Spirituality
Hats: The Deadly History of Who We Put on Our Heads
An interview with biologist Malcolm Smith about his fascinating new book.
Posted January 11, 2020 Reviewed by Davia Sills
"For such simple garments, hats have had a devastating impact on wildlife throughout their long history... Made of wild-caught mammal furs, decorated with feathers or whole stuffed birds, historically they have driven many species to near extinction."
It's really a matter of who someone is wearing on their head, not what they're wearing
I recently learned of a fascinating book by biologist Malcolm Smith titled Hats: A Very Unnatural History. I'd never thought much about the relationship between fancy headwear and the decimation of wildlife—the incredibly high and deadly cost of fashion—and I wanted to know more about his unique book. I was pleased Dr. Smith was able to answer a few questions about the unnatural and murderous history of hats—about the sentient beings who people put on their heads.
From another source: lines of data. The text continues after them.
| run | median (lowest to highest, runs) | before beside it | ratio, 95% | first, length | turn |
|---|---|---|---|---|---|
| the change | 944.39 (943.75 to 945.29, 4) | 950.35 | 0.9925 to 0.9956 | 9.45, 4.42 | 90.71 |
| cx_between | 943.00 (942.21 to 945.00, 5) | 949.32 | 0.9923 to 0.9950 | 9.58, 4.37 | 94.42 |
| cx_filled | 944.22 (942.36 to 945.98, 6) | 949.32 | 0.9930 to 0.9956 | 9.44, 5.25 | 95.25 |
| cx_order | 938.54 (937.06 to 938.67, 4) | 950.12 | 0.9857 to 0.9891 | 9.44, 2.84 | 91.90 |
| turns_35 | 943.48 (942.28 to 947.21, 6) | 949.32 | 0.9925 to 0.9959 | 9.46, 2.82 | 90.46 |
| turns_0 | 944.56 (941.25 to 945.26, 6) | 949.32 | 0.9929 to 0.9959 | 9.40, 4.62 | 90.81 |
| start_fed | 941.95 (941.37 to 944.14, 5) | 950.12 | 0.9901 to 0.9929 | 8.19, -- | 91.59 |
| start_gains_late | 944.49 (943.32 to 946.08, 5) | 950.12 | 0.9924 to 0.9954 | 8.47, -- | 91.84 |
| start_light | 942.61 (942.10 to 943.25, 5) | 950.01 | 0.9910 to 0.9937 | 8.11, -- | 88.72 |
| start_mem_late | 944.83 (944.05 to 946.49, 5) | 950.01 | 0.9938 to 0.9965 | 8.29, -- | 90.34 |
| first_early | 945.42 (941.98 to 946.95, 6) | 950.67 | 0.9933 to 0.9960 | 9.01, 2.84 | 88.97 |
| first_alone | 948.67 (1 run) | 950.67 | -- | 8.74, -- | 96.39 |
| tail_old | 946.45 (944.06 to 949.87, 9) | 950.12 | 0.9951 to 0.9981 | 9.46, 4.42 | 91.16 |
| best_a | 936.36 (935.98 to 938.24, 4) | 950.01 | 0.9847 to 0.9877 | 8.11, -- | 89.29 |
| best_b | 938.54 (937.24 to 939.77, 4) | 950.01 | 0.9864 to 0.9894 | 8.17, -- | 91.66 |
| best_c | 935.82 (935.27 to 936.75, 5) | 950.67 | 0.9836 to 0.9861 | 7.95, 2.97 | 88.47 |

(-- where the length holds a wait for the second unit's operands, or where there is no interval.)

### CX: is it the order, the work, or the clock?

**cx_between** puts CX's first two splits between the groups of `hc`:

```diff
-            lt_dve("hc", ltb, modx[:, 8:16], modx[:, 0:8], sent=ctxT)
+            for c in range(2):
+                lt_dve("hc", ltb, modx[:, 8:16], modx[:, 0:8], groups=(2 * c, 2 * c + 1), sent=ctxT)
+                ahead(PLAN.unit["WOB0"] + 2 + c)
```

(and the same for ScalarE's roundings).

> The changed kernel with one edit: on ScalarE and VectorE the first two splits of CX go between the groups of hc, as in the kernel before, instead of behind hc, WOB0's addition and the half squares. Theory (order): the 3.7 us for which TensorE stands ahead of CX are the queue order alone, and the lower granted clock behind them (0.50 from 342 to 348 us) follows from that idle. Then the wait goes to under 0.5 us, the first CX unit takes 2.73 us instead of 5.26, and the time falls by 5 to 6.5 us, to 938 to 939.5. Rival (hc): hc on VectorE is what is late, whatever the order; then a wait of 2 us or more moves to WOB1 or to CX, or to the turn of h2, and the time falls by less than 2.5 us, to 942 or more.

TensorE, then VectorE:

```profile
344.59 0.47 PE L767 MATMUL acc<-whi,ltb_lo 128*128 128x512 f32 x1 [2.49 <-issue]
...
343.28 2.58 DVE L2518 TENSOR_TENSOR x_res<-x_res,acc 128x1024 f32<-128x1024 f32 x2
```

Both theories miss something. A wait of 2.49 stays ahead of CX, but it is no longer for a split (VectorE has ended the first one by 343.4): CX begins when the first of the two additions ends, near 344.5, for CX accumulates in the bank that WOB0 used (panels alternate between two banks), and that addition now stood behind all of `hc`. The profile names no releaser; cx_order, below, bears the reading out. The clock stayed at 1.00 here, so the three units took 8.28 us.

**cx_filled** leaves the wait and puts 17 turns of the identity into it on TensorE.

Our interview went as follows.
Why did you write Hats?
I’d always known that birds had been killed in the past so that their feathers could decorate ladies’ hats. I’d also thought that synthetic fur had largely replaced wild-caught animal furs for hats. But I did a bit of investigation. And what I found really shocked me.
The scale of bird and mammal exploitation in the past had been enormous, bringing several species to the brink of extinction. And wild mammal killing for furs continued. Centuries of greed with seemingly no one caring about the implications! I was astonished.
I thought it needed some thorough research and bringing to public attention. The story had never been told completely. Hence my book!
How does your book differ from others on the same or similar topics?
There are no other books that have told the whole story. Parts of the trade, especially the death and destruction caused to birds, have been written about in the past, but even then, only the trade in the last couple of centuries. The trade began many centuries before and can be related back further to several civilizations who used feathers (some still do) for head decoration. Plenty has been written about the real animal fur versus synthetic fur debate, but most of it is highly partisan from one side or other of this often very fractious argument. I wanted to write an objective account.
Who is your intended audience?
The millinery trade—who take a highly responsible attitude to feather use today—and anyone interested in costume, especially hat design and couture. Also, anyone interested in environmental issues and wildlife conservation, especially birds and mammals worldwide. With sustainability now an everyday watchword, my book is a study in how unsustainable something as seemingly harmless as making hats can be!
What are some of your major themes and messages?
No other human garment has had such a devastating and worldwide impact on wildlife as the hat. Not merely hat décor, but its very structure. Quality hatting felt was made from the fur of beavers, mammals driven to the verge of extinction across Europe and North America.
Every day at the trade’s zenith in the late 19th century, hundreds of thousands of hunters around the world were laying traps for beavers, sable, martens, sea otters, and other fur-bearing animals in order to sell their pelts to make hatting felt and fur hats. Canada's economy was founded on beaver fur.
Other hunters were shooting tree-nesting egrets to cut off and sell their elegant nuptial nape plumes, the “aigrettes” sought avidly by milliners for hat decoration. Their bodies were dumped, and their calling offspring left to starve.
In South American forests and on Caribbean islands, more hunters pointed long poles at nectar-laden flowers to wait for unsuspecting hummingbirds to adhere to their glue-smeared ends. Their populations were decimated.
At its peak, the hat trade was estimated to be killing 200 million birds a year. And it was a trade valued at over £20 million annually (£1.5 billion today) at the London feather auctions, the world’s largest. Weight for weight, exotic feathers were more valuable than gold!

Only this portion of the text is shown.